Entonces se despertó la cocinera, que dormía en la alcoba, se incorporó en la cama y se puso a escuchar. Pero los ladrones, asustados, se habían alejado un trecho por el camino; finalmente cobraron valor y pensaron:

-Ese pequeñajo quiere burlarse de nosotros.

 Regresaron y le susurraron:

-Bien, hazlo en serio y pásanos algo.

Entonces gritó de nuevo Pulgarcito lo más alto que pudo:

-¡Si quiero datos todo!, ¡sólo tenéis que meter las manos!

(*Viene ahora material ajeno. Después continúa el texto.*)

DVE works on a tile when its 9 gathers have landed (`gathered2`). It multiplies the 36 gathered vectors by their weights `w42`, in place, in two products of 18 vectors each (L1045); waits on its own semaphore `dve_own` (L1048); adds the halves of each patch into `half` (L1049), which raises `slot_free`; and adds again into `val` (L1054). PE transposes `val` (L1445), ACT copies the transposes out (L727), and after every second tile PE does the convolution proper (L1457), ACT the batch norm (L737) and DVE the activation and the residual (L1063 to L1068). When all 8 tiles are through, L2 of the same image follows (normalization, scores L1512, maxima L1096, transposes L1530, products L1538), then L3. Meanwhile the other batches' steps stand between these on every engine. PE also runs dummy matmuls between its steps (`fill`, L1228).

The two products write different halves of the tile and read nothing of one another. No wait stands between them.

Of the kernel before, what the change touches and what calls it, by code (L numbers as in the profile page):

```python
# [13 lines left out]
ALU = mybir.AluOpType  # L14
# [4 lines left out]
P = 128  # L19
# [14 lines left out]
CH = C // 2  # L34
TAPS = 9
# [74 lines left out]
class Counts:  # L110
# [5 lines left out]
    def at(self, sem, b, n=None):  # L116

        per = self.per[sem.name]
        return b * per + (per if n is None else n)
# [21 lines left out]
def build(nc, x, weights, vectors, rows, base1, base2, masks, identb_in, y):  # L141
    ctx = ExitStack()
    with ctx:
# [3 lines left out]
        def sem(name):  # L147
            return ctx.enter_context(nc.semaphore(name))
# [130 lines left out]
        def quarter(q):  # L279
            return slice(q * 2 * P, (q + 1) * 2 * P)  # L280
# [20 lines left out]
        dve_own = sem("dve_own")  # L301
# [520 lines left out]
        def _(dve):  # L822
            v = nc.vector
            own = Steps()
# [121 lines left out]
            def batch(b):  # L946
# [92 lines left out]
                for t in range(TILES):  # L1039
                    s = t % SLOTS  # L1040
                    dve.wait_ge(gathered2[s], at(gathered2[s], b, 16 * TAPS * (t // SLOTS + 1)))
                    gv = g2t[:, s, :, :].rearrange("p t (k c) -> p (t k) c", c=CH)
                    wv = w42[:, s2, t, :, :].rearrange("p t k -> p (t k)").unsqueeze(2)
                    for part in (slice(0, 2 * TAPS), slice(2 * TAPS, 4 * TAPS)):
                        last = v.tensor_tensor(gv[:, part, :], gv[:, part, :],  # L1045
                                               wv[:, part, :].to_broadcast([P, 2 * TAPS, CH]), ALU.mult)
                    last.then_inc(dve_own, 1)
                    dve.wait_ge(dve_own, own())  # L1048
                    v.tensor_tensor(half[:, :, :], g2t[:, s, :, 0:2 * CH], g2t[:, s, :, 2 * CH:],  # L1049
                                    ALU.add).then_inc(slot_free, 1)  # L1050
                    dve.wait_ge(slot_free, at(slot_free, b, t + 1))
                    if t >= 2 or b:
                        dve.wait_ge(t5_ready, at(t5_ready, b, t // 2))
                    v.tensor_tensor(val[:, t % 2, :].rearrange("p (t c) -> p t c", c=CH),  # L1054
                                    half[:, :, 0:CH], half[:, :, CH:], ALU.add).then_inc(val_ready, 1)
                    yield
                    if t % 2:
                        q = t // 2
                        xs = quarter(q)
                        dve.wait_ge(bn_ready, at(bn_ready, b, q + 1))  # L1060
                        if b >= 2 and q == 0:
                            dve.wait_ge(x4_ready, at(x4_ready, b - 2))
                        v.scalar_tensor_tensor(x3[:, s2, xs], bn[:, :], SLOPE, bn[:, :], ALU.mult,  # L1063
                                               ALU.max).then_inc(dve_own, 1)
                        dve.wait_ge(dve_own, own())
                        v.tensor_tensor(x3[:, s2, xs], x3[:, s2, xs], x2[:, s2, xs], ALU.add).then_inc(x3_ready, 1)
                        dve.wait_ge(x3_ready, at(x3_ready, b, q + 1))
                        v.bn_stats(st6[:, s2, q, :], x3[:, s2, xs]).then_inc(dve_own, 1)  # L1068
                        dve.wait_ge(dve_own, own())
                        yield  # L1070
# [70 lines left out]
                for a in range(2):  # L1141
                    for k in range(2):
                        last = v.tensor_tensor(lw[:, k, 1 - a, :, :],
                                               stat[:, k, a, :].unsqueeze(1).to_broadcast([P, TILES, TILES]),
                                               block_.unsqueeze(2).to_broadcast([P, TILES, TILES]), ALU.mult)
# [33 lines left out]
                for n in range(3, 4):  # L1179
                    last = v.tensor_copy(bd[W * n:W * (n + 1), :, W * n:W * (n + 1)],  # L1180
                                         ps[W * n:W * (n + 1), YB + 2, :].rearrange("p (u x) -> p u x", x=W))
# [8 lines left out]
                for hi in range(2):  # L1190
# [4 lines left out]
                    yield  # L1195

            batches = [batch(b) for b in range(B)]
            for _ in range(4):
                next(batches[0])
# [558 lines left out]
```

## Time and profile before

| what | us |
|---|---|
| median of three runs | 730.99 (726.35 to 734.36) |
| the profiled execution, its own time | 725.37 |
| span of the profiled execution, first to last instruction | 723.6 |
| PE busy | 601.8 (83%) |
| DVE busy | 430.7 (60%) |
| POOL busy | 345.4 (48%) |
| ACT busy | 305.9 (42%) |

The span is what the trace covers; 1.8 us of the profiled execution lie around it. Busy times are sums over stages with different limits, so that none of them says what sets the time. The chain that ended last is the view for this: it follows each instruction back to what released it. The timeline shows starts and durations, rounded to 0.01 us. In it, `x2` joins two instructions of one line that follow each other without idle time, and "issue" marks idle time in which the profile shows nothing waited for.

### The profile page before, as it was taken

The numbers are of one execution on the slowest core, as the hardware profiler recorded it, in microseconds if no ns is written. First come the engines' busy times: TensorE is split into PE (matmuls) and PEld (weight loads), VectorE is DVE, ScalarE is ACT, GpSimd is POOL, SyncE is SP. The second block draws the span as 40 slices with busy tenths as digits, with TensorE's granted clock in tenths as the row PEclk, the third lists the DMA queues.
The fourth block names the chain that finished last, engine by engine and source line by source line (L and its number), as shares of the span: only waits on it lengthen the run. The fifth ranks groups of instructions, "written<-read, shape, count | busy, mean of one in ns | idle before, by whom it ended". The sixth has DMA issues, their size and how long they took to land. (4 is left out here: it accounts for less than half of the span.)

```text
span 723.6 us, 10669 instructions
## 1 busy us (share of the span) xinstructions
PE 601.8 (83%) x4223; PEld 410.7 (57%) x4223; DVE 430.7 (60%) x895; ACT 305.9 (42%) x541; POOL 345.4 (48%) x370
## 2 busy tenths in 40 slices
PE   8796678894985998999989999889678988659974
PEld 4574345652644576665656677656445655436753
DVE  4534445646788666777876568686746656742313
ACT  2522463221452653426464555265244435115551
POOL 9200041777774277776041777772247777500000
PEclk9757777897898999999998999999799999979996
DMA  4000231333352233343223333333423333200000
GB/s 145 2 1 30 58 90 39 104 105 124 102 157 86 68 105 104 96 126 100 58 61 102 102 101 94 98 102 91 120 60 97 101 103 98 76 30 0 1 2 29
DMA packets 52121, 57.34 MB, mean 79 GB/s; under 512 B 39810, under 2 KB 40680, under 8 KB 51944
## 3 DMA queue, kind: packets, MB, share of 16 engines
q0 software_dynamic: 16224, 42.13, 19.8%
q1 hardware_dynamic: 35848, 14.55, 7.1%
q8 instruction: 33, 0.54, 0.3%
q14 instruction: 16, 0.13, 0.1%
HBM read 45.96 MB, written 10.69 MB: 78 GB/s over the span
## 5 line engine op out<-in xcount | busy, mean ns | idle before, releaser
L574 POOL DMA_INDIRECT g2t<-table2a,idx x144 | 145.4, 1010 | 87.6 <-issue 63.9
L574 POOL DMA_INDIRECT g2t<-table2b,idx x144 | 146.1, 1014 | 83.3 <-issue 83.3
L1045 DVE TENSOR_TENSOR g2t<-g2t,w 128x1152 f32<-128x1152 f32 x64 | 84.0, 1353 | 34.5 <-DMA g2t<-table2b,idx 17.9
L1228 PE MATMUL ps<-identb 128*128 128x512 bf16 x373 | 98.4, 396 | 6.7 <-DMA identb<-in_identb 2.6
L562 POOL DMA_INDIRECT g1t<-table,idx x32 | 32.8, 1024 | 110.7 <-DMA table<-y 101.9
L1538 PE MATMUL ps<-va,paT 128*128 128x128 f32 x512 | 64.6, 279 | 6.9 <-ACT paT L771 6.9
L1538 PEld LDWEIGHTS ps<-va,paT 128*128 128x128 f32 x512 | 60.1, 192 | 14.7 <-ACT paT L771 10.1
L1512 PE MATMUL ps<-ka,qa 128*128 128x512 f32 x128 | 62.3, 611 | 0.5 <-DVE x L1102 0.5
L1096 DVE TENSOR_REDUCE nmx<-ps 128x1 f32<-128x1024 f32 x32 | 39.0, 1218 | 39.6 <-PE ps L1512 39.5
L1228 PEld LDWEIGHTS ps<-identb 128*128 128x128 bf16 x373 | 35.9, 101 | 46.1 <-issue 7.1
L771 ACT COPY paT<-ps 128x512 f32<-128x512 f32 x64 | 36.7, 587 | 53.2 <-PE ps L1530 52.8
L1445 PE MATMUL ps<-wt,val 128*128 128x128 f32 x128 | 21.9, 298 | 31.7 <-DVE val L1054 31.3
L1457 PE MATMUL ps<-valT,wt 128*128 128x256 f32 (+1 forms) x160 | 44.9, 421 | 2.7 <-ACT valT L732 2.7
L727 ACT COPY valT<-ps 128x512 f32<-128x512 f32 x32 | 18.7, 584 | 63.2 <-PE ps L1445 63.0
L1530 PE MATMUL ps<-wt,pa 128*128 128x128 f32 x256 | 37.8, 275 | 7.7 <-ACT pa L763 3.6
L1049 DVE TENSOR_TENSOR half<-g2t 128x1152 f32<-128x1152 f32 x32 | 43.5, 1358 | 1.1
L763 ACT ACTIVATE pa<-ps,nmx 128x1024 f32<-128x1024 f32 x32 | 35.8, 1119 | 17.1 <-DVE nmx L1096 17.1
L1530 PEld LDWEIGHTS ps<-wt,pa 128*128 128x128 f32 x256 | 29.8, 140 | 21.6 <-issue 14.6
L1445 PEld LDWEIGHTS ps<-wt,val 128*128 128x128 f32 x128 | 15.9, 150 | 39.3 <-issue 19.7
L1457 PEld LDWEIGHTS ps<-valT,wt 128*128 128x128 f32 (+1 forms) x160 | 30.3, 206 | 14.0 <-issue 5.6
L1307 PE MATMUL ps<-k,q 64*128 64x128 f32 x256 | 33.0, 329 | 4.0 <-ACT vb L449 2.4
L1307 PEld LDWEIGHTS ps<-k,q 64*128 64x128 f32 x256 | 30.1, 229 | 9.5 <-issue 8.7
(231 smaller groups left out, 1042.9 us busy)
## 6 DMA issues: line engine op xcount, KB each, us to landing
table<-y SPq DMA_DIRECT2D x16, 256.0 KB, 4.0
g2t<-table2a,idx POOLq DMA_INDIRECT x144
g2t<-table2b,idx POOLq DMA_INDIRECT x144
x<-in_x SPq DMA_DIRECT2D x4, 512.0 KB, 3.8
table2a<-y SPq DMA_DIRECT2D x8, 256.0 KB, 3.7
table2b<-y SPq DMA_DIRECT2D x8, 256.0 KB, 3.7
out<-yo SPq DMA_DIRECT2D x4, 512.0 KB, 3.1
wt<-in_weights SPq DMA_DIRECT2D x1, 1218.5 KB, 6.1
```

Entonces la moza, que ya estaba al acecho, le oyó claramente, saltó de la cama y corrió hacia la puerta. Los ladrones salieron por pies como si los persiguiese el demonio; y la moza, como no podía ver nada, fue por un candelabro. Cuando regresó, Pulgarcito se metió sin ser visto en el pajar. Y la moza, una vez que hubo registrado todos los rincones sin encontrar nada, se echó de nuevo en la cama y creyó que había soñado despierta.

Pulgarcito se había metido trepando por entre las pajitas y había encontrado un buen sitio para dormir; allí pensaba descansar hasta que se hiciese de día, para luego volver a casa de sus padres. Pero, ¡aún le pasaron otras muchas cosas! Sí, ¡hay mucha pena y miseria en el mundo! Antes de que despuntase el día saltó la moza de la cama y fue a dar de comer al ganado. Sus primeros pasos la llevaron al pajar, donde cogió una brazada de heno, precisamente por donde yacía y dormía el pobre Pulgarcito. Dormía tan profundamente que no se percató de nada, ni se despertó hasta encontrarse entre las muelas de la vaca, que se lo había zampado con el heno.

-¡Oh, Dios mío! -clamó-; ¡cómo he venido a parar a esta máquina de batanar!

Pero pronto se dio cuenta de dónde estaba. No pudo hacer otra cosa salvo evitar ser triturado; luego tuvo que descender al estómago.

-En esta alcobita se han olvidado de hacer una ventana -dijo- y aquí no entran los rayos del sol; tampoco hay una luz.

Y, en general, no le gustó la alcoba en que se hallaba; y lo peor era que cada vez entraba más heno por la puerta y el lugar se tornaba cada vez más angosto. Al fin, presa del miedo, gritó con todas sus fuerzas:

-¡No me traigas más forraje fresco, no me traigas más forraje fresco!

La moza estaba ordeñando a la vaca cuando le oyó hablar sin poder ver a nadie, y era la misma voz que había escuchado por la noche. Se asustó tanto que se cayó del banquillo y derramó la leche. Fue corriendo a ver a su amo y le dijo:

-¡Oh, Dios, señor cura, la vaca ha hablado!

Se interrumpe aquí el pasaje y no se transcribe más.